Haïti débat / Le comportement des acteurs politiques en Haïti : Nous devons passer du stade de caïds au stade de chefs d’État et d’hommes politiques, lance Michel Soukar
Depuis les événements du 7 février dernier, le néologisme « Pays Lock », introduit pour porter le président de la République à la démission, s’installe dans le discours haïtien. Attaché farouchement à son quinquennat, le chef de l’État n’a, jusqu’à date, pas lâché prise. En vue de miner la résilience de Jovenel Moise, une nouvelle méthode, un nouveau moyen de lutte, une toute autre expression a vu le jour dans le milieu haïtien. De pays lock, nous sommes passés maintenant à la formule « Pays zippé ». Les protagonistes ont adopté cette mesure pour en finir avec la résistance féroce du président, en ignorant la grande souffrance qu’endure la population.
Devant ce constat regrettable, l’historien haitien Michel Soukar a souligné l’échec de la classe politique haïtienne. Autant que les politiciens traditionnels haïtiens, pour le professeur, cette situation de crise, qui règne dans le pays depuis tantôt un an, témoigne du fiasco de la communauté internationale en Haïti qui ne l’a pas su stabiliser durant plus de dix ans avec la MINUSTAH et qui vient de nous envoyer une nouvelle mission en catimini, le BINUH, le 16 octobre dernier.
Michel Soukar a dressé un tableau embrumé de la situation politique du pays qui se répercute comme un tentacule sur toutes les sphères de la vie nationale. Le sénior journaliste a censuré le comportement des acteurs haïtiens tout en nous proposant des recommandations, lors de la retransmission de l’émission Haïti débat du mardi 29 octobre 2019.
Le président a perdu toute sa légitimité. Il a perdu le contrôle de l’ensemble du territoire national. La population se désolidarise largement avec lui. De son côté, l’opposition institutionnelle est divisée. Elle n’a pas un discours probant au même titre que le chef de l’État. Les leaders ne sont pas crédibles. Leur incrédibilité créé un grand vide sur l’échiquier politique. C’est ce qui explique la présence, jusqu’à nos jours, de Jovenel Moise sur le pouvoir.
Le pays se soumet à la loi de la jungle. L’opposition institutionnelle sans projet, sans crédit ne peut conquérir le pouvoir. En dépit de tout, nous avons encore de l’opportunité pour trouver une solution à l’haïtienne.
L’international, pour sa part, laisserait la situation se dégénère jusqu’à son irréversibilité pour nous imposer sa propre solution. Nous sommes à 1 heure 40 de Miami. Les terroristes vivent de l’instabilité. Ils peuvent profiter de cette situation en Haïti pour s’infiltrer aux États-Unis. Si la situation perdure, les américains vont débarquer. Mais ils ne vont pas débarquer de la même manière qu’en 1915.

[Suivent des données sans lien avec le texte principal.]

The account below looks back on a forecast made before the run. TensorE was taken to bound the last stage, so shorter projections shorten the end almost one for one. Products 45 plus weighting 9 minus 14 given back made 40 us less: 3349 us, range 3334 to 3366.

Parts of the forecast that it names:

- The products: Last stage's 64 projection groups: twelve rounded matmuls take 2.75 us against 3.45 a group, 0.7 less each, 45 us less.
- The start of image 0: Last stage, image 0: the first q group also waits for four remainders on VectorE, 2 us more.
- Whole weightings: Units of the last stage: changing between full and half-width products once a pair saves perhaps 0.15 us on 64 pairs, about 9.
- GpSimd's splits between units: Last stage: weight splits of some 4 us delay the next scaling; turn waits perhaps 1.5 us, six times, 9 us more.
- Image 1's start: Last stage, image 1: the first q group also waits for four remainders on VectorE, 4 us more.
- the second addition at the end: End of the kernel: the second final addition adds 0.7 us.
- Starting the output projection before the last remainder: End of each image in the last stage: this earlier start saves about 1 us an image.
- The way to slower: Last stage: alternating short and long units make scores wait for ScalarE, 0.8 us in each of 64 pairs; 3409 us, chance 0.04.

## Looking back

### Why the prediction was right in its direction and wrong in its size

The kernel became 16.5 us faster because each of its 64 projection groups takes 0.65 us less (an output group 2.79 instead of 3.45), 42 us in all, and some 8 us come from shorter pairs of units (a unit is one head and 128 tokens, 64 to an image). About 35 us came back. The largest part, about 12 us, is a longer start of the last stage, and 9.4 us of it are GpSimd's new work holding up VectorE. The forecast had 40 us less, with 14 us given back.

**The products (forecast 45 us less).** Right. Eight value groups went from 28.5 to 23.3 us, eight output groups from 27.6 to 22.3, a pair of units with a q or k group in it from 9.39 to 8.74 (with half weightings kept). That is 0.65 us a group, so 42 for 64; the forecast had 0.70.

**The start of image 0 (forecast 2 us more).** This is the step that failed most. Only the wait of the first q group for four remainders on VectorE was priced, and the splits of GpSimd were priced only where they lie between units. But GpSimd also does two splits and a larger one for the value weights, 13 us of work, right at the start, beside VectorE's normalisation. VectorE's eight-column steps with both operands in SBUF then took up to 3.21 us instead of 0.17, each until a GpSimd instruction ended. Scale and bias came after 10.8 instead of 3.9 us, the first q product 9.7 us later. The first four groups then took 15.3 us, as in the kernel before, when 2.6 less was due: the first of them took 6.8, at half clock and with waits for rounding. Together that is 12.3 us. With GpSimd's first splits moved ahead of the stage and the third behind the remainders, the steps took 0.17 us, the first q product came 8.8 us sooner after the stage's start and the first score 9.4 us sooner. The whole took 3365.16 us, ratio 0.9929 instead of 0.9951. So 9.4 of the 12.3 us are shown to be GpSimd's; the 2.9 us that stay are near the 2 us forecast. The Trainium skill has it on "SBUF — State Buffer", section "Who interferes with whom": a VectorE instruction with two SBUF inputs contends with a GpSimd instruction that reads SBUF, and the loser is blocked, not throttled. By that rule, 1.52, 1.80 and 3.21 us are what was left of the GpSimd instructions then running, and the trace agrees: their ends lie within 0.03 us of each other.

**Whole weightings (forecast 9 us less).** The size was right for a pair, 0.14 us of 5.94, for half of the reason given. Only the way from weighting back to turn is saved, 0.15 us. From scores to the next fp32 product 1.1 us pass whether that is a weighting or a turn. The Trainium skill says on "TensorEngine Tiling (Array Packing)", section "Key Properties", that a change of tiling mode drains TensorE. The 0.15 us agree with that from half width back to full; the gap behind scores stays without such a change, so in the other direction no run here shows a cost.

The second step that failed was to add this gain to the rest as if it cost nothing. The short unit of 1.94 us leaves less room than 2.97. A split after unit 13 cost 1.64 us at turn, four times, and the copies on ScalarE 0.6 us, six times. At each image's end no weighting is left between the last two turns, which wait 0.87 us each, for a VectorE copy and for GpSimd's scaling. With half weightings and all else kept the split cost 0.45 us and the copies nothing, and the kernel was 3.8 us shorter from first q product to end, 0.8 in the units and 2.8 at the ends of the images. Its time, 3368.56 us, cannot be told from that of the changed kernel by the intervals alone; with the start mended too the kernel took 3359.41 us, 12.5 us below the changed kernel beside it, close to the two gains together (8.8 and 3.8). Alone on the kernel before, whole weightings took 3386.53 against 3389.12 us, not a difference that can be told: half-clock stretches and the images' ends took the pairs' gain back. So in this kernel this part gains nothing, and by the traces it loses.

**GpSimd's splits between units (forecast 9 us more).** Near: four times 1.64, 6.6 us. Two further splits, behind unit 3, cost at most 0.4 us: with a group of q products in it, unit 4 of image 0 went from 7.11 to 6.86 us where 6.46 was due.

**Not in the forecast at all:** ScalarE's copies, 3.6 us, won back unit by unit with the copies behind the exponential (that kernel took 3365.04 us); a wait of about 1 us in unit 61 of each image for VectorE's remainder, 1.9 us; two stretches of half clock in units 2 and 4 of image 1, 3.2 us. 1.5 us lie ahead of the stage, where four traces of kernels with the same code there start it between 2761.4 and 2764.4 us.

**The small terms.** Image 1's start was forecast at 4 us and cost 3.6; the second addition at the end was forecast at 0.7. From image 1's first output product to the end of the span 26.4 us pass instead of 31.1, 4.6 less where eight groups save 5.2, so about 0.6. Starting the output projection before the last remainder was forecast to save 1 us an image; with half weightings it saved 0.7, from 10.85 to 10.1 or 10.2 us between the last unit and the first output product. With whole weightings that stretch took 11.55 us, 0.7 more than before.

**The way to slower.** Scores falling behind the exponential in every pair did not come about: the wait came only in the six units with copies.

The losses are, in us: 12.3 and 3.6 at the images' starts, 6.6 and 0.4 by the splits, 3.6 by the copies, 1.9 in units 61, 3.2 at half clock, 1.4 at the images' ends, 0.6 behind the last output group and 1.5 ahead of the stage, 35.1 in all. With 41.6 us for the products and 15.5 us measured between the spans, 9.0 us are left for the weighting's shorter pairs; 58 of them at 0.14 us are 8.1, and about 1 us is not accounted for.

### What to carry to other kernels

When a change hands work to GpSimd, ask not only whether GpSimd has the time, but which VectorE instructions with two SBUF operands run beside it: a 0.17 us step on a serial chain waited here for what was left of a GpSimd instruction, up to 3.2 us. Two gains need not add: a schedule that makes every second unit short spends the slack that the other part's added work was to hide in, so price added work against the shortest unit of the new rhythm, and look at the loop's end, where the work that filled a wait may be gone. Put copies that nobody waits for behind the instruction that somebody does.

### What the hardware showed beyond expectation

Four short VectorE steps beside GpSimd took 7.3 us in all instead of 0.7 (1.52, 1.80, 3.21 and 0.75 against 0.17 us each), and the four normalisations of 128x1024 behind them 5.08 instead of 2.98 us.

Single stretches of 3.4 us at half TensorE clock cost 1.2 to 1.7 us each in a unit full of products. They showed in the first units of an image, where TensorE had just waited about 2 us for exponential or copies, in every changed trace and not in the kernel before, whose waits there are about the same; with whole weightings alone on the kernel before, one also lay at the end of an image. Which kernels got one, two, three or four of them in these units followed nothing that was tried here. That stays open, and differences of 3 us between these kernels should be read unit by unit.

Nous n’allons pas sortir dans le carcan dans lequel nous nous trouvons aujourd’hui avec un idéal dessalinien, mais de préférence louverturien. Le moment n’est pas dessalinien, mais louverturien. Nous devons adopter la méthode de Toussaint Louverture, non pas celle de Dessalines. Nous devons nous sortir du stade de chefs de bande pour devenir des chefs d’État, des hommes politiques. La politique ne consiste pas à laminer un pays mais à l’organiser de façon à ce que l’on puisse permettre au peuple de devenir heureux. La politique, c’est d’apprendre à son peuple à vivre ensemble. Elle doit cesser d’anéantir le pays.
De même que Jovenel Moise, les protagonistes de l’opposition se comportent en caïd. Ils ne visent que leurs intérêts personnels ou du moins de leur groupe. Si nous continuons de maintenir ce genre de comportement, nous allons tout droit vers un chaos généralisé. Dans les situations de chaos généralisé, c’est le fanatisme qui prévaut.
Nous devons construire le pays. On n’arrivera pas à le construire sans le savoir, la science et l’avoir. Il ne peut y avoir de progrès sans le savoir. Nous n’avons qu’un héritage. Il s’appelle Haïti. Nous devons cesser de la détruire en ne protégeant que nos intérêts mesquins. On ne fait pas de la politique pour soi, mais pour les enfants et la postérité. Nous devons apporter une nouvelle vision sur la scène pour le bonheur du pays. Haïti était un pays de référence. Nous étions le pays du droit de l’homme. « Voilà pourquoi je ne me suis pas accordé à Jovenel Moise quand il s’était associé aux américains contre le Venezuela », s’est indigné Michel Soukar.